I stood up and shook her hand.
‘Thank you for everything you have done.’
‘I haven’t done anything,’ I said, ushering them towards the next desk.
*
Femi sat down. He had a lovely, bright, cheerful face, and dressed immaculately. You are told not to have favourites, but it is very difficult not to. We all said he was like the son we would like to have.
Femi was from that rare breed who are hard-working, sweet, chatty, lively, moral and interested. He never missed a day’s school, and was given a prize for that very feat. His book was immaculate. He would wait after each lesson and ask what he could have done better in his homework. I had heard he had escaped great hardship, and had not been in the UK long. It was difficult to know what had happened. Sometimes he wrote stories of war and strife; one time he drew pictures of men with guns in military uniforms standing outside huts. Femi could not speak English when they arrived, and now here he was in Set 1.
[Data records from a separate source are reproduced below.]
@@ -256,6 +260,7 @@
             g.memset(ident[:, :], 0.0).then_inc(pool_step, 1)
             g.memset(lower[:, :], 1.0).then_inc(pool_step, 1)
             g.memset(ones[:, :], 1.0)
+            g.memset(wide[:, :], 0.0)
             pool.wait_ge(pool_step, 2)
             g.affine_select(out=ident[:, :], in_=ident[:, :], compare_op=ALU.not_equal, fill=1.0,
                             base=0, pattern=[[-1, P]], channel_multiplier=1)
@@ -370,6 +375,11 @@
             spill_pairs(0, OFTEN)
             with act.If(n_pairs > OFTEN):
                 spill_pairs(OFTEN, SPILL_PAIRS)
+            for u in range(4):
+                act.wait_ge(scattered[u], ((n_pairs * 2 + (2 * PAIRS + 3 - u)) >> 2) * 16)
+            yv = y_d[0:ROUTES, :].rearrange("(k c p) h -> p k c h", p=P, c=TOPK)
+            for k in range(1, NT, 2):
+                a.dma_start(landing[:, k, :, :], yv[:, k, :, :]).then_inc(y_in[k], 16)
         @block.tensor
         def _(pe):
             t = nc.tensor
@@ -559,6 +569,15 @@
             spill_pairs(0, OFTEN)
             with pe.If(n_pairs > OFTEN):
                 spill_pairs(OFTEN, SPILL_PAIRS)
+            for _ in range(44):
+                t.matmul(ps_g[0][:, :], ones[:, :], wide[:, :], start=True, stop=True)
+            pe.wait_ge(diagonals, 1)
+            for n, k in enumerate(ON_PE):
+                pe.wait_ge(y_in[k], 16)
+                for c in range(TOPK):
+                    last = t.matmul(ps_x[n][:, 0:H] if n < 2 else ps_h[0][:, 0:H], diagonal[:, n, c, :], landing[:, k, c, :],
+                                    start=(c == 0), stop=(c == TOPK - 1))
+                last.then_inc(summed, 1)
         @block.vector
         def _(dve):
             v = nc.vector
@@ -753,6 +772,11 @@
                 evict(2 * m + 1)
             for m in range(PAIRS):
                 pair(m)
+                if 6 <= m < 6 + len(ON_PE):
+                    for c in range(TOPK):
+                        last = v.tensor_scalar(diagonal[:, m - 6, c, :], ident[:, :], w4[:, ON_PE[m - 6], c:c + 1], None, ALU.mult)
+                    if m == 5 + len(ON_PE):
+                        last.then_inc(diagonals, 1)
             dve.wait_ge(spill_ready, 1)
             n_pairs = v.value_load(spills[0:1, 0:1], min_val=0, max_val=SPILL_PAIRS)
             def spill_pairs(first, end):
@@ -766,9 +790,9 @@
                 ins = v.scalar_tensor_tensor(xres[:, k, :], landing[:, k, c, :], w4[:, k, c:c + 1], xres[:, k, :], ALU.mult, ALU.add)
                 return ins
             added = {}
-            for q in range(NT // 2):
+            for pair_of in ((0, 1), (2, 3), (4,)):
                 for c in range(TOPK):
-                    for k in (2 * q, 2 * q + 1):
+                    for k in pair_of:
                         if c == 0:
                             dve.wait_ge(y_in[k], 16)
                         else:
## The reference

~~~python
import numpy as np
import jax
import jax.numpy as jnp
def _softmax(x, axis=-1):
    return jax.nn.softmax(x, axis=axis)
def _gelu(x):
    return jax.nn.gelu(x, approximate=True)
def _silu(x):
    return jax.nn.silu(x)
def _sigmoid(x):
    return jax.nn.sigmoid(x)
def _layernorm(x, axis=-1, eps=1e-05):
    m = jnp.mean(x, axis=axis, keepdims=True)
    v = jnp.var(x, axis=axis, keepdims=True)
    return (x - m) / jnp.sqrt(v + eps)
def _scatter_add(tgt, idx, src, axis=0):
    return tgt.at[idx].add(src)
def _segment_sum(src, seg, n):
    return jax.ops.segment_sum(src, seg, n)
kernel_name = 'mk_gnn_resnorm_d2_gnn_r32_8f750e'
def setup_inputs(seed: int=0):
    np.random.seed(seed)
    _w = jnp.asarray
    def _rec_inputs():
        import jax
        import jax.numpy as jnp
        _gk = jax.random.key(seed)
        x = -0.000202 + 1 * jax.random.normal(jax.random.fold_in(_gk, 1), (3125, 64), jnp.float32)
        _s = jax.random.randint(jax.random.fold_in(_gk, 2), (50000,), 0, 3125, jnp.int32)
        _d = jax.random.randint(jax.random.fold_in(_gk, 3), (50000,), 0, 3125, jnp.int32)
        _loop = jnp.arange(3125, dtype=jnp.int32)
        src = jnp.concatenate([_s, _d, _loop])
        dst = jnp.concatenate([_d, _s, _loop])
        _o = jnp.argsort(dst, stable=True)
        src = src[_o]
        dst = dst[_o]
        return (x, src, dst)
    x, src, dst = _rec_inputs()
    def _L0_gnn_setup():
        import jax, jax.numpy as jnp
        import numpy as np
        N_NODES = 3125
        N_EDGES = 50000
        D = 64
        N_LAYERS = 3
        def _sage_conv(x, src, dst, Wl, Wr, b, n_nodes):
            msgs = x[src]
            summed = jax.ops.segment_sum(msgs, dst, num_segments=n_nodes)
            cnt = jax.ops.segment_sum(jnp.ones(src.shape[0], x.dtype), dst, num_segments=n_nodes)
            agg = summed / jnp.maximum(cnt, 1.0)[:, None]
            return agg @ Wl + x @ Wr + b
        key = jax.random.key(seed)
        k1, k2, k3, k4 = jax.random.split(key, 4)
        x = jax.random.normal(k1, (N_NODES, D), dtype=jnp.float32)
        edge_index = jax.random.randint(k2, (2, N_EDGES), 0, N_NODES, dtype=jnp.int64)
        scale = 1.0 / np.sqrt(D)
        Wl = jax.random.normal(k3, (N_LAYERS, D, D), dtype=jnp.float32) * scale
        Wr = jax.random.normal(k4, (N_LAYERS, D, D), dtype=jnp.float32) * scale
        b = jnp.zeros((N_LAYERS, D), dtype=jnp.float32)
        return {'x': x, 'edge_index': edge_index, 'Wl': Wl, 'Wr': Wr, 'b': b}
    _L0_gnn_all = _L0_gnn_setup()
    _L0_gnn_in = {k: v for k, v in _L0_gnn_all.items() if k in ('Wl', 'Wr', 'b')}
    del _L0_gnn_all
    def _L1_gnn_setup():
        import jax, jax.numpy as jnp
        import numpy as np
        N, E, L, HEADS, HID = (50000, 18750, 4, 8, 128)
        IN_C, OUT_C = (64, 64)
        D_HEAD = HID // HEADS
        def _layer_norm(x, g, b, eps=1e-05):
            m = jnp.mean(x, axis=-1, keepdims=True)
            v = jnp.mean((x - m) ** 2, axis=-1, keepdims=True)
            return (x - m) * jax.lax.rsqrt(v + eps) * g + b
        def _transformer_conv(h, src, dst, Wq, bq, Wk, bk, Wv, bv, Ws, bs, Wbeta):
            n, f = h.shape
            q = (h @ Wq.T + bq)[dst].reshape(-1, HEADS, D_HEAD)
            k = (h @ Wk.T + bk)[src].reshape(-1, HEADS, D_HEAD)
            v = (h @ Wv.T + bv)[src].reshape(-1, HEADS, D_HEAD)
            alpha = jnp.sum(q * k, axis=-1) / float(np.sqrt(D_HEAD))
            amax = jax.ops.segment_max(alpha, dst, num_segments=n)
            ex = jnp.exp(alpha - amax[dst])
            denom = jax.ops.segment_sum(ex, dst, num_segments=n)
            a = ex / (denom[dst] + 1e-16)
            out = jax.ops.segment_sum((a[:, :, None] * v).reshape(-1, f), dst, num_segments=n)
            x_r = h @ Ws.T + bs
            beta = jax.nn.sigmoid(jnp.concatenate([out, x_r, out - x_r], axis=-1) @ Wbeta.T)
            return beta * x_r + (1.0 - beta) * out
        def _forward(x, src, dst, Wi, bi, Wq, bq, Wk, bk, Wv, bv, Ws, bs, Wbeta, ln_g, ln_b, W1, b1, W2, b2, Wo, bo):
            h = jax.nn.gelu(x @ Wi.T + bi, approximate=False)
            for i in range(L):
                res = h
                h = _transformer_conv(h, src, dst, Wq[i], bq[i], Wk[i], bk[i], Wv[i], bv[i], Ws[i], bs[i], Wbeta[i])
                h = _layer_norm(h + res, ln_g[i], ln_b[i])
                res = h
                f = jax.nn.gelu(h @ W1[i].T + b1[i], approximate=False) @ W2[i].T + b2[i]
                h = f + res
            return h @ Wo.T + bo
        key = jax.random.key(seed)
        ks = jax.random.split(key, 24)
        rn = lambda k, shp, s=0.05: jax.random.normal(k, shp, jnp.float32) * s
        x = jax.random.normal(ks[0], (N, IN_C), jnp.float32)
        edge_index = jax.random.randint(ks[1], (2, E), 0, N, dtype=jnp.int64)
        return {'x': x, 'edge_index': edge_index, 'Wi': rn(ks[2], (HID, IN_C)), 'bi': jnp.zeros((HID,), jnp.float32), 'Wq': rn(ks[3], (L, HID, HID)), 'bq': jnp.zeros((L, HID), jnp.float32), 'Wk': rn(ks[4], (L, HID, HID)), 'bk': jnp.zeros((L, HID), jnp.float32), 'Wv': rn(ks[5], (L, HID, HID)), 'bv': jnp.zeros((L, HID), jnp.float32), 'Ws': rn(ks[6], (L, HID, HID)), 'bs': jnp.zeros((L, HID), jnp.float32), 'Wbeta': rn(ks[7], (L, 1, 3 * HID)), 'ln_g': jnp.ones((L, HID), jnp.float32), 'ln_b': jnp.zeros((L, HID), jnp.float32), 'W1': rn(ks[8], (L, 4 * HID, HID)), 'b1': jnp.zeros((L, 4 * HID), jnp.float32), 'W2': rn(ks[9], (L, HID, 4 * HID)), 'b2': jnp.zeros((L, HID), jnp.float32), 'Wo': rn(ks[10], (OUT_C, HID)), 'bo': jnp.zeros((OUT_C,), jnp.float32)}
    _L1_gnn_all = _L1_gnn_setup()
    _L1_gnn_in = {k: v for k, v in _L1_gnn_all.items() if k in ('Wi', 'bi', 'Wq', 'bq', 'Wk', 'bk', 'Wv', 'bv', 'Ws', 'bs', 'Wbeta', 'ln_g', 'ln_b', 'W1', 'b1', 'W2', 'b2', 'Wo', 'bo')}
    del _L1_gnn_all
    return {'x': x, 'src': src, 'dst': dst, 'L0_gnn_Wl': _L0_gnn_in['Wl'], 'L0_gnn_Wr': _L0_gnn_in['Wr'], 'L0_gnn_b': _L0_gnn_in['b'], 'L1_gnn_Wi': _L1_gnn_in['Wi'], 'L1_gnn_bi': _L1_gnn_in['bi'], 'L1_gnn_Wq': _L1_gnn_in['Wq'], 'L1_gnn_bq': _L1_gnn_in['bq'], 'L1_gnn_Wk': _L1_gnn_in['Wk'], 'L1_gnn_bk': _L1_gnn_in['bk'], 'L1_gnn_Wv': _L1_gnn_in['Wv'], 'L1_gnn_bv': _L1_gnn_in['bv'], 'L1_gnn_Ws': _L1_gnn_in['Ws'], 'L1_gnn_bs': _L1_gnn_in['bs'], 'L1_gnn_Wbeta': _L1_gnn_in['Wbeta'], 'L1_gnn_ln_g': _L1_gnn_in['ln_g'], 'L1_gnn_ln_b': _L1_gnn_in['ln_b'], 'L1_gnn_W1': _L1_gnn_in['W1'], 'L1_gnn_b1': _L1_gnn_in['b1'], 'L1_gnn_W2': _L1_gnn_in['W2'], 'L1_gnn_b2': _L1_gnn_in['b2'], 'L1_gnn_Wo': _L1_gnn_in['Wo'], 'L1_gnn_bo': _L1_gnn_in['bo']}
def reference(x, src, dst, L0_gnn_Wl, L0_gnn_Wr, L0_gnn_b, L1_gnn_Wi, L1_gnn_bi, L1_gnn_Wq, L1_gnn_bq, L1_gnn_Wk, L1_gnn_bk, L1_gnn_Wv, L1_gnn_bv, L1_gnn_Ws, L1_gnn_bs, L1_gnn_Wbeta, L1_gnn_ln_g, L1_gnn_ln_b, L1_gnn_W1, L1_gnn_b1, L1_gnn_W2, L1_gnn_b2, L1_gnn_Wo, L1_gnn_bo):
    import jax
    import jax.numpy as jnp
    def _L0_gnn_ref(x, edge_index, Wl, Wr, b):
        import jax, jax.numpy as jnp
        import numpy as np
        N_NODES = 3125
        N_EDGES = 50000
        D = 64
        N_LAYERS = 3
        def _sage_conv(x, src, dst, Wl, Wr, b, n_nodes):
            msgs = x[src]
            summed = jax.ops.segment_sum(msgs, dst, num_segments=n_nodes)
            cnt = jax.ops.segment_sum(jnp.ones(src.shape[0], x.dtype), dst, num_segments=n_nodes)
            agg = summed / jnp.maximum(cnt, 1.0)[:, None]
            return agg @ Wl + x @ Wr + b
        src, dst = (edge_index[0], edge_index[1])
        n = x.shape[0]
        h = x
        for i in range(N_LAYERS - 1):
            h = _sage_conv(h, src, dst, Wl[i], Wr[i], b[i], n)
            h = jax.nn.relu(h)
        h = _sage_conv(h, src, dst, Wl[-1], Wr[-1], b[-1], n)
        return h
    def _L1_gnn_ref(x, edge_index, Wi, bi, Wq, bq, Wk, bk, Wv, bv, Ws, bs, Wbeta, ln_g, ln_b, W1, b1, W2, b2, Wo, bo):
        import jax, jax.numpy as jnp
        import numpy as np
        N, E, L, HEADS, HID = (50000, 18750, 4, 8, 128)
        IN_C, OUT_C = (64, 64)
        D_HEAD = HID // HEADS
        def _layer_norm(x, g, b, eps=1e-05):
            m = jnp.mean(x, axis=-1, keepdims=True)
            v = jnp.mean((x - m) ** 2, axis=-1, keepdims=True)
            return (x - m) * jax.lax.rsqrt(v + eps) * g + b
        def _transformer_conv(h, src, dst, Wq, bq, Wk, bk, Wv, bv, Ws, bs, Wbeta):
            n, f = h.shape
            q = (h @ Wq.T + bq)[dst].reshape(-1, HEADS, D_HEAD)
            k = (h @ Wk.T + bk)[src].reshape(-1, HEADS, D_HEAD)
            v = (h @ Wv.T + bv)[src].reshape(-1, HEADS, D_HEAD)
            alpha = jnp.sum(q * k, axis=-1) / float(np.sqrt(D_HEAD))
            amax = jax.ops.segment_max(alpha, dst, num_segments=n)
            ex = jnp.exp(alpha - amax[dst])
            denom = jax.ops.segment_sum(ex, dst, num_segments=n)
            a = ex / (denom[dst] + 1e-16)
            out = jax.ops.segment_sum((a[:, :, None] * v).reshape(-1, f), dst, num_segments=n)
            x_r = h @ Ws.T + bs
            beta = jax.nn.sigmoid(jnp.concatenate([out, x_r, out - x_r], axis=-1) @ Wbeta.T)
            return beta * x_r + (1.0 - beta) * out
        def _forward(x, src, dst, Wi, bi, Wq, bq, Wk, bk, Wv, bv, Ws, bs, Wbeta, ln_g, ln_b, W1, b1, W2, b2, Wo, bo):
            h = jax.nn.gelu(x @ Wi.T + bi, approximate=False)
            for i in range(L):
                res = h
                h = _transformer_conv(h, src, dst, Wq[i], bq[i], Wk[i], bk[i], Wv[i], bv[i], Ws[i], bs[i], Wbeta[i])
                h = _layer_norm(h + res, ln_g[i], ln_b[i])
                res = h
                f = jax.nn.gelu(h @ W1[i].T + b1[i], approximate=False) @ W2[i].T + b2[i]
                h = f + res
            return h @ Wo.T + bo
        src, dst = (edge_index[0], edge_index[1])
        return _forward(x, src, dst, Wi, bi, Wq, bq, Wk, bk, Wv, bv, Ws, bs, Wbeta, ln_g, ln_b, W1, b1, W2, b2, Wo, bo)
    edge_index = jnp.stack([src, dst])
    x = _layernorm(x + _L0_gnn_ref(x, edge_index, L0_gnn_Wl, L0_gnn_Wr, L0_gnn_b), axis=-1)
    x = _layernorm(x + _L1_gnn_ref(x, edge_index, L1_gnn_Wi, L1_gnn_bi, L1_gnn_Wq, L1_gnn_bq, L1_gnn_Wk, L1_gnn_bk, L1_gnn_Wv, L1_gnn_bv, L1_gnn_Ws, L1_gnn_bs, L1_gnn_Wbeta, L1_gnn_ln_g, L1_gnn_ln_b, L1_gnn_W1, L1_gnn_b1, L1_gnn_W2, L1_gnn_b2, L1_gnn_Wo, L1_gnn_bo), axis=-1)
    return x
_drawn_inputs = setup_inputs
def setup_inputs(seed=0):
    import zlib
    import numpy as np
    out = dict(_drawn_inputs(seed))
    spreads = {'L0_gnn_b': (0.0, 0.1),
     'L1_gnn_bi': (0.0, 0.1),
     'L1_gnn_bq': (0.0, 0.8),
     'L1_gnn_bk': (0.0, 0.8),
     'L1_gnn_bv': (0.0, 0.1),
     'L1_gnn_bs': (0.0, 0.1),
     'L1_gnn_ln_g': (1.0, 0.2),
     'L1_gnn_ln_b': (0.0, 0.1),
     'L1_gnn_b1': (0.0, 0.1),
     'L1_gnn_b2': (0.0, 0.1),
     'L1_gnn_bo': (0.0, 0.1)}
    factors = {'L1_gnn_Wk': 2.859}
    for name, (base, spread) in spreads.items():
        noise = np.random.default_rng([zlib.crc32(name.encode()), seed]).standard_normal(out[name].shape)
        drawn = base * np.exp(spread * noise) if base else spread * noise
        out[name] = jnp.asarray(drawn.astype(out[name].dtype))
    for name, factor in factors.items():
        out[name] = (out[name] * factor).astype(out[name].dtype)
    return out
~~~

His parents sat either side of him, like bookends. I told them that I couldn’t believe how much he had come on, how proud they must be, how he was a credit to them. An example to us all. They nodded and beamed and said, ‘Thank you, oh thank you, oh thank you.’ I made him promise to try to speak a bit more in class. He promised he would through nervous smiles. I bade them farewell, with a profound sense of privilege; they were people for whom education was the most important thing in life.
*
Rachel lived round the corner from the school, so I had met Rachel’s mum on the street.
‘How’s she getting on?’ I asked, rhetorically.
‘Not so good. I mean, she loves English. Yeah. She really likes it. Always has.’
‘Good. She’s very good at it.’
‘Is she?’
‘Yes! Absolutely.’
‘There. You hear what Sir’s saying? You’re good!’
Rachel looked at her shoes.
‘She doesn’t feel like she’s any good. She says that everyone else in the class knows everything. That they all read everything and that. And that they think she’s stupid.’
‘Mum!’
‘It’s true! That’s what you said to me!’
> I placated her. ‘Nothing could be further from the truth. She has made fantastic progress this term.’
‘That’s brilliant, Rachel! You hear what Sir’s saying?’
She fiddled with her shoe buckle.
‘We just need to get her speaking a bit more in class. Don’t we, Rachel?’ I said, switching my focus from Mum to Rachel and back again. ‘At the beginning of the year, she talked all the time in class. Always had her hand up. But recently … not a peep.’
‘Same at home,’ said her mum. ‘She just comes home and then disappears upstairs. Sits on the computer all night. Dunno what she does up there.’
Rachel gradually came round. But I felt terrible that she felt so insecure and intimidated. We agreed that she should come see me after school to go through anything she didn’t understand. Or when I saw her on my walk home.
*
After a short water break, it was time for the Set 4s.
Milosz sat down with his mum. He stared at me, already red-faced, with a look that said Don’t Say What You Are About To Say.
Right. Time to give you a piece of my mind.
‘Now, Mrs Brodowski. Milosz has not made a very good start, I am afraid. Not at all.’
Milosz started translating. She nodded.
‘There was the incident, as you are aware, with the Pritt Stick.’
He translated. She nodded and smiled.
‘You are aware he was caught committing the sin of Onan with a Pritt Stick in the back of Oracy Extension?’
He translated. She nodded and smiled.
‘He really needs to focus more. To get on with what I set him to do. He really needs to pull his finger out.’
Mrs Brodowski was nodding and smiling.
What the hell is he saying to her?
‘Milosz: are you translating what I am saying correctly?’
‘Yes, Sir.’
‘Are you sure? It seems to me that you must be saying very different things to the things that I am saying. If I was hearing what I was saying, I wouldn’t be smiling and laughing. I would be frowning and getting cross.’